Satu demi satu saya berjabat tangan dengan mereka sampai kemudian tangan saya berjabat dengan wanita yang lebih muda usianya yang akan menjadi teman sekamar saya. Namanya Yud. Tinggal di Tangerang. Di buku panduan yang diberikan, saya lihat teman sekamar saya adalah Yud, Ibu Sainah dan Ibu Tati.  Kesempatan untuk bertemu mereka semua terjadi ketika kami akan mengantri untuk cek immigrasi. Ibu Tati ternyata pergi bersama anaknya yang juga menjadi mahram saya dan Yud. Lalu ibu Sainah, ternyata seorang wanita berumur yang sedikit tertatih kesulitan berjalan karena sakit asam urat yang dideritanya. Satu-satu saya mengamati calon teman sekamar saya ini dengan seksama namun tak kentara. Pelan-pelan berusaha mempelajari watak mereka yang mungkin tersirat dari raut wajah dan tiap perkataan mereka sampai akhirnya tiba saat keberangkatan kami.

Setelah Miqat  dan menuju Makkah


Miqat adalah adalah batas bagi dimulainya ibadah haji (batas-batas yang telah ditetapkan). Apabila melintasi miqat, seseorang yang ingin mengerjakan haji perlu mengenakan kain ihram dan memasang niat. Miqat digunakan dalam melaksanakan ibadah haji dan umrah. Sumber : Wikipedia Bahasa Indonesia.

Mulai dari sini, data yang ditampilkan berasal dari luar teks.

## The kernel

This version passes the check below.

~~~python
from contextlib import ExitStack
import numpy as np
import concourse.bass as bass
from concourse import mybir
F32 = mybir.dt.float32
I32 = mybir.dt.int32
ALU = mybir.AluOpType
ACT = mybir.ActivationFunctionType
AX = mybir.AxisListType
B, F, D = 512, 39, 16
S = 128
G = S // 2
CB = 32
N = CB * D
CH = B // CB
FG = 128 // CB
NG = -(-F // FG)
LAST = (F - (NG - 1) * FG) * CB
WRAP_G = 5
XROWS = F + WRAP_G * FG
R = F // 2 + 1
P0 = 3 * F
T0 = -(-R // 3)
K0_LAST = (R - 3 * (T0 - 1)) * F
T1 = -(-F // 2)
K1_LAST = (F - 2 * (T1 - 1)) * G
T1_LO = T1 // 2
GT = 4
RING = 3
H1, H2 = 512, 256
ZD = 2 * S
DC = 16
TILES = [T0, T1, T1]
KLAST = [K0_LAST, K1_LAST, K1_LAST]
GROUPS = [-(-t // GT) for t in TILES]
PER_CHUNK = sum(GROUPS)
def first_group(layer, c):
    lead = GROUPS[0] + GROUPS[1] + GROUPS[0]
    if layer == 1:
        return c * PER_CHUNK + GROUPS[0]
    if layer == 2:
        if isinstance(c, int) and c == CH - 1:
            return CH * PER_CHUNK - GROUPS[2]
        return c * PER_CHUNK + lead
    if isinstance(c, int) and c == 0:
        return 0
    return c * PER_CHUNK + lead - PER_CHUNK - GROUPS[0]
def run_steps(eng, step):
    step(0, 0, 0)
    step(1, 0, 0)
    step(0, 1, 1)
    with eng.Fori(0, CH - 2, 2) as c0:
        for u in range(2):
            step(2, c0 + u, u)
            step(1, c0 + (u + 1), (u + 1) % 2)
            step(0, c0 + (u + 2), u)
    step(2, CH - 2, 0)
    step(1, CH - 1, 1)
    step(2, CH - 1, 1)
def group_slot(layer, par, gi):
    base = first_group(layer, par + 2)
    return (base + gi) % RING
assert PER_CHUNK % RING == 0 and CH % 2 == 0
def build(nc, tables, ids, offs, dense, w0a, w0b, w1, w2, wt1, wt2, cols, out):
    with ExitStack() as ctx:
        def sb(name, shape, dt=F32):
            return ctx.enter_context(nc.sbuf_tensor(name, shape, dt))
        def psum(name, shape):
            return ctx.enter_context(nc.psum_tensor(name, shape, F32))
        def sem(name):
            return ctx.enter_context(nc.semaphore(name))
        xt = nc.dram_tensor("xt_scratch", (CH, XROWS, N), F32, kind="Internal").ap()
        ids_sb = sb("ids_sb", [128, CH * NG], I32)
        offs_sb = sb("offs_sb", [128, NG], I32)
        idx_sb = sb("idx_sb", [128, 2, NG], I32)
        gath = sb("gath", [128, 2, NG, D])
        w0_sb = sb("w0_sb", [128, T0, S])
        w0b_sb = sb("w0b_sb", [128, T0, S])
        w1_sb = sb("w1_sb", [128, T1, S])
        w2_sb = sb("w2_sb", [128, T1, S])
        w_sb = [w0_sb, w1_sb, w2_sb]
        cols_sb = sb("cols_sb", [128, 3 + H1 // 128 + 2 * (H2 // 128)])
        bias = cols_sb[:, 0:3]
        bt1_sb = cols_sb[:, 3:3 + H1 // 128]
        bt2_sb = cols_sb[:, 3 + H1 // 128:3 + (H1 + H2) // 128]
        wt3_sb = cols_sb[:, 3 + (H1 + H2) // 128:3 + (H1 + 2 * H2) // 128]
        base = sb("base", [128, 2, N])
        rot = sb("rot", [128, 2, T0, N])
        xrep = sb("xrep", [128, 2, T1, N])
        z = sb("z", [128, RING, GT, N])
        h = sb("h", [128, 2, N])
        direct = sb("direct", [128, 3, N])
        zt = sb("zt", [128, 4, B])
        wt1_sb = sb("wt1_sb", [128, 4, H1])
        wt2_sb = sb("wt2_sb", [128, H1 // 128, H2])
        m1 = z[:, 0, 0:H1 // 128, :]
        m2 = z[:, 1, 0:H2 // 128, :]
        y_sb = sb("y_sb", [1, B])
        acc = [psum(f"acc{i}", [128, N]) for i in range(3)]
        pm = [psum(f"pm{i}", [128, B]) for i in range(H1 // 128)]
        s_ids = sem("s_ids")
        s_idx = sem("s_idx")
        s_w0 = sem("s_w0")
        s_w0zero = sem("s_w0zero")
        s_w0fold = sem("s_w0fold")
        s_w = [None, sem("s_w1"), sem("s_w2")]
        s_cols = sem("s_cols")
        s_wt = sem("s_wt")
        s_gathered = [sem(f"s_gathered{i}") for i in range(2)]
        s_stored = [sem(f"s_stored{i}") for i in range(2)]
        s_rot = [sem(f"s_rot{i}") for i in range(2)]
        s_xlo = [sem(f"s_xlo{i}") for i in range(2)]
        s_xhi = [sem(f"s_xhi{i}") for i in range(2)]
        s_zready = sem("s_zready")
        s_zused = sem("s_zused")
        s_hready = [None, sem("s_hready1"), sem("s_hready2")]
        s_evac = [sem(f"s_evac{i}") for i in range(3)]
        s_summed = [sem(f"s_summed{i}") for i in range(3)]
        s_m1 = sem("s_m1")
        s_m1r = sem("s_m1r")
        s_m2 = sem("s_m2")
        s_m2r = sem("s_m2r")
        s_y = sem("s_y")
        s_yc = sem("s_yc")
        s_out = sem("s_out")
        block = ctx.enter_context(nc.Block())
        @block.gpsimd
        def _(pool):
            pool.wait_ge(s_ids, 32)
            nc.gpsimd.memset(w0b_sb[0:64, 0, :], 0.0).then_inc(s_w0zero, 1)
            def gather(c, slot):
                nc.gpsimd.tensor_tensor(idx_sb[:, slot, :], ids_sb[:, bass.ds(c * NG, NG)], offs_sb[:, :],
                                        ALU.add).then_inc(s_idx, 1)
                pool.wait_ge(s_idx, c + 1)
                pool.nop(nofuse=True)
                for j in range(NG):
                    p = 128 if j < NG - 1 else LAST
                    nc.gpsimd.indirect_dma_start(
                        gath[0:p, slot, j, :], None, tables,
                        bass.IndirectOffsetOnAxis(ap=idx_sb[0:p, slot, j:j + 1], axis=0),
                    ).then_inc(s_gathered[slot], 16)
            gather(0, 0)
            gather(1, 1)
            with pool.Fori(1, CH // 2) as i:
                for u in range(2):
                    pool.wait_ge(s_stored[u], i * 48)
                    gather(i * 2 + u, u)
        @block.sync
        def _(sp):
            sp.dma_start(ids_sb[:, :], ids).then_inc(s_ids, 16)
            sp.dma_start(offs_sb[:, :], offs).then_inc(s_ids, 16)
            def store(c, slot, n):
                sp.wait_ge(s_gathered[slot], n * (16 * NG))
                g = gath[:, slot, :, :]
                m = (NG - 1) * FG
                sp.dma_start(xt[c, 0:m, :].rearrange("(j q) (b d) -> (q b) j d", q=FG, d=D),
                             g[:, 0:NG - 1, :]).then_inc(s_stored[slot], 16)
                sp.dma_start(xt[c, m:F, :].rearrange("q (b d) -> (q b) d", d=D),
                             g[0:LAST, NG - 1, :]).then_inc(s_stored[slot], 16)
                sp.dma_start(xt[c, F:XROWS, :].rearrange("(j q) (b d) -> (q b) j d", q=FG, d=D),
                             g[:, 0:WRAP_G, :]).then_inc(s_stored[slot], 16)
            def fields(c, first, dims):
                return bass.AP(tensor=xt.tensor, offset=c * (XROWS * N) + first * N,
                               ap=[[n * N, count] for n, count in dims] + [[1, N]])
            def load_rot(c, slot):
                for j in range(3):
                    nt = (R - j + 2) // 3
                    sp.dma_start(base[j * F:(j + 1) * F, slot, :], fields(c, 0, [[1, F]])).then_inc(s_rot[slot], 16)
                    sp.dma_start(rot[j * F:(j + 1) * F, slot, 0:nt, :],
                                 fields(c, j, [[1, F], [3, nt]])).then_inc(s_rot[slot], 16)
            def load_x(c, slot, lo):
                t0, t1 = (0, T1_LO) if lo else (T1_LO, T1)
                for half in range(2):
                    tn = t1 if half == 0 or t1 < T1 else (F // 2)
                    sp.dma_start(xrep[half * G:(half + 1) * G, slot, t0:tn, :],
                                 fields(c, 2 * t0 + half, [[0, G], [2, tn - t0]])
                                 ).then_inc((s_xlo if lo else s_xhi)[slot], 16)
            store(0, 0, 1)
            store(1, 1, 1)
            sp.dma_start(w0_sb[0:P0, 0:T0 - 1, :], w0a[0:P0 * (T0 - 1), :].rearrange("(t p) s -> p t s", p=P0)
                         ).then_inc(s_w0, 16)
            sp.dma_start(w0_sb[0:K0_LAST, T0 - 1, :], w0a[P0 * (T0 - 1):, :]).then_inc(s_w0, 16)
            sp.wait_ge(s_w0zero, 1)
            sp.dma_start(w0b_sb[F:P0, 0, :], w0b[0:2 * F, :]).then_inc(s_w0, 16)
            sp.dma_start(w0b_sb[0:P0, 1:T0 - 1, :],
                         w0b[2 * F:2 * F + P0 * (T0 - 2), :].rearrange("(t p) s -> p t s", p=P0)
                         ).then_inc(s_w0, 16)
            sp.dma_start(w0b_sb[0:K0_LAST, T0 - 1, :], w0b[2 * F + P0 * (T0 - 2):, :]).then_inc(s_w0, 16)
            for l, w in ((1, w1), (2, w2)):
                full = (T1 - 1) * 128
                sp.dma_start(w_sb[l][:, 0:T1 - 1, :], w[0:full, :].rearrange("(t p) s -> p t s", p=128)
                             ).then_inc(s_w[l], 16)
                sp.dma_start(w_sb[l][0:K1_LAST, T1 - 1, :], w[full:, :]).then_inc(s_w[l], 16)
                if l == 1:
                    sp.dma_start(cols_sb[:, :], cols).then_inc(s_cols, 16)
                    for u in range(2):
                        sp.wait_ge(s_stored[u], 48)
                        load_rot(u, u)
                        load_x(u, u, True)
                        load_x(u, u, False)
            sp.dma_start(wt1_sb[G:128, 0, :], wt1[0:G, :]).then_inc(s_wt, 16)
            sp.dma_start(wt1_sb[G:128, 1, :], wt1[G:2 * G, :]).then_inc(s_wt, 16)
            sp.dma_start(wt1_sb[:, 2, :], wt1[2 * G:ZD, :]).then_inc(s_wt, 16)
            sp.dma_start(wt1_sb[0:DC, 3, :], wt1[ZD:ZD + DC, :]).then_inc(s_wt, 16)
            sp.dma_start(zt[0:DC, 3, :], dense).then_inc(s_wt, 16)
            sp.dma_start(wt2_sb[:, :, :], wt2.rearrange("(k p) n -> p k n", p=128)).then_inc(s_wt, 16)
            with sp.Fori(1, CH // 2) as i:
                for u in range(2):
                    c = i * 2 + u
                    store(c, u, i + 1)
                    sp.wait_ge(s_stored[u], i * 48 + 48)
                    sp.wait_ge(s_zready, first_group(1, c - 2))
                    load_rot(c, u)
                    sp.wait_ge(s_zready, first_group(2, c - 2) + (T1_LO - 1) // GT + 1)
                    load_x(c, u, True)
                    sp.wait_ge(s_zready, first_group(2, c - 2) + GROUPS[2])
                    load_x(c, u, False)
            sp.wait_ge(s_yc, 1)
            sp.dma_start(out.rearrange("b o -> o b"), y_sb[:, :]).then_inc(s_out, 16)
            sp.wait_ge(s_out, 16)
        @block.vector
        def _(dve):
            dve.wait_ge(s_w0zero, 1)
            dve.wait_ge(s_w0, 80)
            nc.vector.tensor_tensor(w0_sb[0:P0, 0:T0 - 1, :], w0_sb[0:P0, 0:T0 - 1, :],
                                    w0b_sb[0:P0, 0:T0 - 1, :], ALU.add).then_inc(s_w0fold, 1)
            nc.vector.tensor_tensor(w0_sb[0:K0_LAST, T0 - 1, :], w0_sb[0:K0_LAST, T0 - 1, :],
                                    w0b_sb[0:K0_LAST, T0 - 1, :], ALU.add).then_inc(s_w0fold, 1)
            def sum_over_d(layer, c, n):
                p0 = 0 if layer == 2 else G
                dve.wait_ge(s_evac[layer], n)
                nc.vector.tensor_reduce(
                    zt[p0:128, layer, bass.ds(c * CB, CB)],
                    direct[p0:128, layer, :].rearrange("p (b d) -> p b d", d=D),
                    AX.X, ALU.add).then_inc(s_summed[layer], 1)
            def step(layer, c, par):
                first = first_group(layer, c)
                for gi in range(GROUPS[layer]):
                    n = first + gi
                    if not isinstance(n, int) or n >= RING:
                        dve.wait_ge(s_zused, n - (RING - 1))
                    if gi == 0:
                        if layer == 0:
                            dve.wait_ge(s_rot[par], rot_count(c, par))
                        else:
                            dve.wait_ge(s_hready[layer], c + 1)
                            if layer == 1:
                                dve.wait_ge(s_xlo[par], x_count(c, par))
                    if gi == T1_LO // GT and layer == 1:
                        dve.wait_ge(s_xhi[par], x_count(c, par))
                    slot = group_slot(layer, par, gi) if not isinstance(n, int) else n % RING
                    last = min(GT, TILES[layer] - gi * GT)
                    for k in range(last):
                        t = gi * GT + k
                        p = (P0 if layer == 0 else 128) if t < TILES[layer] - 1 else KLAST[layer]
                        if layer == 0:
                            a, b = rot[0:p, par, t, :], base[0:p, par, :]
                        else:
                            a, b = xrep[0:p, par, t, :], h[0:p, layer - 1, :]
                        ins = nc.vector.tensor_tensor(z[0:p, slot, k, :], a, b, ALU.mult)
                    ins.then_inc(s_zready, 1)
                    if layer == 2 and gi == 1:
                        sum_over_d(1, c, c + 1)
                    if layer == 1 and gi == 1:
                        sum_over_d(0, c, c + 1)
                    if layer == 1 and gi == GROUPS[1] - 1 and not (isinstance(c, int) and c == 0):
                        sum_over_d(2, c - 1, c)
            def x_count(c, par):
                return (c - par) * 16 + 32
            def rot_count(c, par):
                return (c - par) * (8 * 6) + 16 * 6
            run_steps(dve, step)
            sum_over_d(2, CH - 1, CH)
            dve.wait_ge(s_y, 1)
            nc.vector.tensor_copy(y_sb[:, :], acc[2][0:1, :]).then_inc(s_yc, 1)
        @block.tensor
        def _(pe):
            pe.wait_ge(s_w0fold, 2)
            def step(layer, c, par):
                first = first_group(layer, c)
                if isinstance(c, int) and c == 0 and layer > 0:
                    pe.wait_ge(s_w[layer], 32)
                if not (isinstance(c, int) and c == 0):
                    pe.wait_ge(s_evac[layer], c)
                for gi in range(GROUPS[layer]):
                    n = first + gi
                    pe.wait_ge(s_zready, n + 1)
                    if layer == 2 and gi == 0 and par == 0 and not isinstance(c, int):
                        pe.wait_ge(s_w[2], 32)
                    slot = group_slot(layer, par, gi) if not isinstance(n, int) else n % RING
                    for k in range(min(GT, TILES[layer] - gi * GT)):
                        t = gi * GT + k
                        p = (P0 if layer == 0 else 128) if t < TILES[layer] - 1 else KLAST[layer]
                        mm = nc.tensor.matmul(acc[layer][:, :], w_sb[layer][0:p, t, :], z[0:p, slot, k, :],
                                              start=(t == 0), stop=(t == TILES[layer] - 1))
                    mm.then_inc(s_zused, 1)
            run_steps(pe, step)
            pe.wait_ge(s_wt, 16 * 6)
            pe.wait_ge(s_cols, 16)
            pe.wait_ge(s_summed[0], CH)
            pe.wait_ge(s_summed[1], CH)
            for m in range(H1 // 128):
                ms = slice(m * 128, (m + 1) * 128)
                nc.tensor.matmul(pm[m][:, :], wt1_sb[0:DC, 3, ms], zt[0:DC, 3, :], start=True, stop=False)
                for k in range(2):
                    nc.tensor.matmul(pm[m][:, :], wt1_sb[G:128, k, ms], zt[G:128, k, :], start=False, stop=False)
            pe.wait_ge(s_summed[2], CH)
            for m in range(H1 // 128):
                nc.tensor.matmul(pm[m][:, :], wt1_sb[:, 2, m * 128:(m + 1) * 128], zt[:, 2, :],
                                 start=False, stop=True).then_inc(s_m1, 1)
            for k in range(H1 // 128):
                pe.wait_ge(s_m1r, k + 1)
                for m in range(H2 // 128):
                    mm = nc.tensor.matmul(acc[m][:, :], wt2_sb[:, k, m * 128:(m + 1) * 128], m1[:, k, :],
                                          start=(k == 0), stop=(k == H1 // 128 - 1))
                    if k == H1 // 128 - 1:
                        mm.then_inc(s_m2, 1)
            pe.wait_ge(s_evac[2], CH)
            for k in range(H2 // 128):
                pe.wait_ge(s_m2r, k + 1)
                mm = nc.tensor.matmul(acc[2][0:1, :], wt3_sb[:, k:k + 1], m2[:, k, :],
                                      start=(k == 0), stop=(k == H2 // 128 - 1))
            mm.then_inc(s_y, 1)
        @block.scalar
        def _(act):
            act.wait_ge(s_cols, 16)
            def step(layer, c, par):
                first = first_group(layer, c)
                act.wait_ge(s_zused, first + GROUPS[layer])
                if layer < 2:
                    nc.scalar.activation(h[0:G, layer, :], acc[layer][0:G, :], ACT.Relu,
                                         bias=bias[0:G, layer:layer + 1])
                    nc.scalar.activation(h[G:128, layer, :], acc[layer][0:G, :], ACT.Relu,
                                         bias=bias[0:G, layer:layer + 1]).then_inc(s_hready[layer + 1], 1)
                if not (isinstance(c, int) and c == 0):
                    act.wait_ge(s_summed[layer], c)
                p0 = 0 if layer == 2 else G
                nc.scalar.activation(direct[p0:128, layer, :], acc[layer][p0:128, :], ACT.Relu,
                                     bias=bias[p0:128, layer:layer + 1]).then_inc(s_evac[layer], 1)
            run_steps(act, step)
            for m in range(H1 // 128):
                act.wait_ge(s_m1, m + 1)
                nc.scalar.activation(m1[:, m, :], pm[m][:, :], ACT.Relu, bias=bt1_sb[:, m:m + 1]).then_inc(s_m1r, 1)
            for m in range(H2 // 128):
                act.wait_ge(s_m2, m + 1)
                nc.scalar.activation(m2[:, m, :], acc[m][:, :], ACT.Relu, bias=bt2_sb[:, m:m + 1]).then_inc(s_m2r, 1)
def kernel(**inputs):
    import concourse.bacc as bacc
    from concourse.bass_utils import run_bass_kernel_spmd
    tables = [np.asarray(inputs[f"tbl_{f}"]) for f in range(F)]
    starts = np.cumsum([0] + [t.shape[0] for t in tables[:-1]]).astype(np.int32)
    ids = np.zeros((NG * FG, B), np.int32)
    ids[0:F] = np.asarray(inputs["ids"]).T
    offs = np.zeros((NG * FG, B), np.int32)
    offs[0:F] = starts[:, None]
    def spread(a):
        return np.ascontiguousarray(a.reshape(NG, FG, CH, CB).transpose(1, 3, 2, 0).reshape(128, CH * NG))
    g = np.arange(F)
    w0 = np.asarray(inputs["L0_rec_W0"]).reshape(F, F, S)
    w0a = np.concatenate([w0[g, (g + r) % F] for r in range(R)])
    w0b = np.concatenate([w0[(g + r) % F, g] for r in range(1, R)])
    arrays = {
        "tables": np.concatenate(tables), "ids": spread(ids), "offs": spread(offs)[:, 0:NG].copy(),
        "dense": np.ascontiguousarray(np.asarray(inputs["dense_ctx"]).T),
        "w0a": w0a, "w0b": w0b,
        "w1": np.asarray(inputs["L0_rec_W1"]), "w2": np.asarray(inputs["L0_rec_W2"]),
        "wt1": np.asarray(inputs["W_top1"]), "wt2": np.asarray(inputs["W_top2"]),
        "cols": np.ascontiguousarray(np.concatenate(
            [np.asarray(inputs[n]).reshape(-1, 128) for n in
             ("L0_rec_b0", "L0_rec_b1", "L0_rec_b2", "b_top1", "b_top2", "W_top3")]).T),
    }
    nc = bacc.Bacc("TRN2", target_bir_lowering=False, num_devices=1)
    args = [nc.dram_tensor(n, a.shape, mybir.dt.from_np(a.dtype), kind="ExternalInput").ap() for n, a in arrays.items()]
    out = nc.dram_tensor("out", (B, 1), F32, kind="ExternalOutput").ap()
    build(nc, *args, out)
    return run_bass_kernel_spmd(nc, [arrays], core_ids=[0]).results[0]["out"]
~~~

Miqat dilakukan diatas pesawat sebelum tiba di Jeddah, tepatnya ketika melintasi Yalamlam. Namun ada sebagian yang melaksanakan Miqat ketika tiba di Jeddah.  Tata cara Miqat memang sudah saya baca sekilas di cetakan hasil browsing saya. Namun karena saya tidak pernah mengikuti manasik samasekali maka detail Miqat baru saya ketahui saat akan benar-benar melakukan proses Miqat.

Saat kita mulai berniat umroh – dimulai saat kita telah mengenakan baju dan berwudhu untuk melaksanakan umroh. Namun beberapa larangan akan mulai berlaku pada saat niat umroh sudah diucapkan, diantaranya ; dilarang menggunting kuku atau rambut bahkan rambutpun jangan sampai terjatuh. Dilarang mengenakan wewangian (sabun,parfum, tissue wangi), dilarang membunuh binatang dan memetik dedauanan atau merusak pepohonan, berkata kotor, nikah atau menikahkan, berhubungan suami istri. jika salah satu diantara larangan itu dilanggar, maka kita wajib membayar Dam atau denda yang disetorkan ke masjid.

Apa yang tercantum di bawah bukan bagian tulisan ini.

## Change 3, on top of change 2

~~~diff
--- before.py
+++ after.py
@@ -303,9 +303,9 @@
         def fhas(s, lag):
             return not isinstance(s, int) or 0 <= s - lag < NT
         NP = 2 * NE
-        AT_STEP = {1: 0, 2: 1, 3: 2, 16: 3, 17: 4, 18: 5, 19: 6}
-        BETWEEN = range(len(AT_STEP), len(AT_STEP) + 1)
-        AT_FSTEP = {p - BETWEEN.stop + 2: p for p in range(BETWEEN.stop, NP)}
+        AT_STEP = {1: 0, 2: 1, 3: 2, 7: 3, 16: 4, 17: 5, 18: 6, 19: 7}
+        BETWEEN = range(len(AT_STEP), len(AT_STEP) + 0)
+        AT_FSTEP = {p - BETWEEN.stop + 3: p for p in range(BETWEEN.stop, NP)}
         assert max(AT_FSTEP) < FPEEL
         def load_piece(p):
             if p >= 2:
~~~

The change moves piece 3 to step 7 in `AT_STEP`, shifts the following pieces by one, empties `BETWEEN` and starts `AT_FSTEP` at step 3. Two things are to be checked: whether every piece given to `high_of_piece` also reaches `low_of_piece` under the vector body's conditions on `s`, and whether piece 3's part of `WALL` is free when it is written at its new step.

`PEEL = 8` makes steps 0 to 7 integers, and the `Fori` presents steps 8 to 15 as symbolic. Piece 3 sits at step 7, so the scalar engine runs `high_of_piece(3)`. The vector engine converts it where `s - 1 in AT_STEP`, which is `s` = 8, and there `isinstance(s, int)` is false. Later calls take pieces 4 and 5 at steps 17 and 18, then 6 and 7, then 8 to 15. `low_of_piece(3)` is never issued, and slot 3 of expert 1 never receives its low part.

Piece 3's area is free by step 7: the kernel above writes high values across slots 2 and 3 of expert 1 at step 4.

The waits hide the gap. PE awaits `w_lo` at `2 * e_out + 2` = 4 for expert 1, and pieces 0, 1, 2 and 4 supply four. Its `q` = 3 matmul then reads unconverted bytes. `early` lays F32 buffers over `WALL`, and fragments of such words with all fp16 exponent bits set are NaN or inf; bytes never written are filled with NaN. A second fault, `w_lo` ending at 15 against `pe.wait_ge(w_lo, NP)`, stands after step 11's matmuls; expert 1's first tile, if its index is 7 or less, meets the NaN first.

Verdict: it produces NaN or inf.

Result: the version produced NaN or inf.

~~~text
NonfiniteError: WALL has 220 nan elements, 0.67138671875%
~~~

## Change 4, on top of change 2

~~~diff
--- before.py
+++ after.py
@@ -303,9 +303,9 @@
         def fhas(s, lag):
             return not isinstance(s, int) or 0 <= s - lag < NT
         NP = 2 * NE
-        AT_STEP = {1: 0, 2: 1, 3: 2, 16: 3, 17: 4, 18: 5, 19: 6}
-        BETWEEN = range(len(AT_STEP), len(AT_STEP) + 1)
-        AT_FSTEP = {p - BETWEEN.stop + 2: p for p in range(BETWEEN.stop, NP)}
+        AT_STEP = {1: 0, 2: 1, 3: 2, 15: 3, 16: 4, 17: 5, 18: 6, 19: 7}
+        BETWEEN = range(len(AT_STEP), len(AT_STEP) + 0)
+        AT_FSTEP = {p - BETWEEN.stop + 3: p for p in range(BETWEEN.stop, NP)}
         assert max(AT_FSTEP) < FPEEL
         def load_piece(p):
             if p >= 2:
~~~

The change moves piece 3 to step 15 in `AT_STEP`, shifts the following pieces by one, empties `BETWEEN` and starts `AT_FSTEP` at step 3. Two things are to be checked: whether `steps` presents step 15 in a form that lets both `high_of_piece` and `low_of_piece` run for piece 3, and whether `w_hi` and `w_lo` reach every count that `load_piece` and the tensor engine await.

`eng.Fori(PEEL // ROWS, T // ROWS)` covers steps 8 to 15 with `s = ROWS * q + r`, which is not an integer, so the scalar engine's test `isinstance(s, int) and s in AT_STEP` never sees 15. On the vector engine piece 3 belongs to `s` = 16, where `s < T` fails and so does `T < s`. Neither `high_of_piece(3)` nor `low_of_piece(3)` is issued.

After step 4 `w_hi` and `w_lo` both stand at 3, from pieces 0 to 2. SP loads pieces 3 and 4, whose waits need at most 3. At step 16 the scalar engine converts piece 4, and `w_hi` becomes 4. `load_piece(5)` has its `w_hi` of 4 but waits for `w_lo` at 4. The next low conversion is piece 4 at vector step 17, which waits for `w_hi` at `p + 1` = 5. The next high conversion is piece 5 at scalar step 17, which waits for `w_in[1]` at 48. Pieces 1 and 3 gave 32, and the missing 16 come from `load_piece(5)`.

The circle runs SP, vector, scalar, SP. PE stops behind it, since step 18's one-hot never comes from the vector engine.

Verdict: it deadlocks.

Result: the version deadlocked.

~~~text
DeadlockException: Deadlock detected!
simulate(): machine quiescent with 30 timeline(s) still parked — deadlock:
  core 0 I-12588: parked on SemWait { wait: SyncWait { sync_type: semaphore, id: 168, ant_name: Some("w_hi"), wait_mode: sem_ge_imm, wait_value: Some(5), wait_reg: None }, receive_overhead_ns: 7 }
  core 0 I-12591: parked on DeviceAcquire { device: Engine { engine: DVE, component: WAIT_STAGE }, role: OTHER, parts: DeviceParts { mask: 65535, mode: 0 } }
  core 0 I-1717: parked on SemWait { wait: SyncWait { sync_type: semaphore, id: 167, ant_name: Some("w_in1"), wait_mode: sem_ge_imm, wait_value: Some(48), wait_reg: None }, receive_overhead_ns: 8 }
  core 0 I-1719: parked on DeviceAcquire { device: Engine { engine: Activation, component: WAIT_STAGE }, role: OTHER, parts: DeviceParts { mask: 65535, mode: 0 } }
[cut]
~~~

Setelah beberapa jam beristirahat di Hotel Jeddah setibanya dari bandara, bis yang membawa kami beranjak menuju kota Makkah untuk pelaksanaan umroh di Masjidil Haram. Niat untuk umroh dibacakan dan diniatkan bersama-sama didalam bis yang melaju ketempat tujuan kami. (Detail mengenai urutan Ihram dan tatacara akan ada dalam title lain web ini.Tks.)

Pemandangan yang terlihat  di kiri kanan sepanjang perjalanan sungguh kering, tandus dan gersang tanpa warna hijau dengan hawa yang sangat terik (berkisar 40 derajat Celcius). Yud sibuk mendokumentasikan pemandangan tandus itu. Tingkahnya yang sibuk menggunakan kamera pocket untuk mengabadikan pemandangan itu membuat saya tersenyum kecil .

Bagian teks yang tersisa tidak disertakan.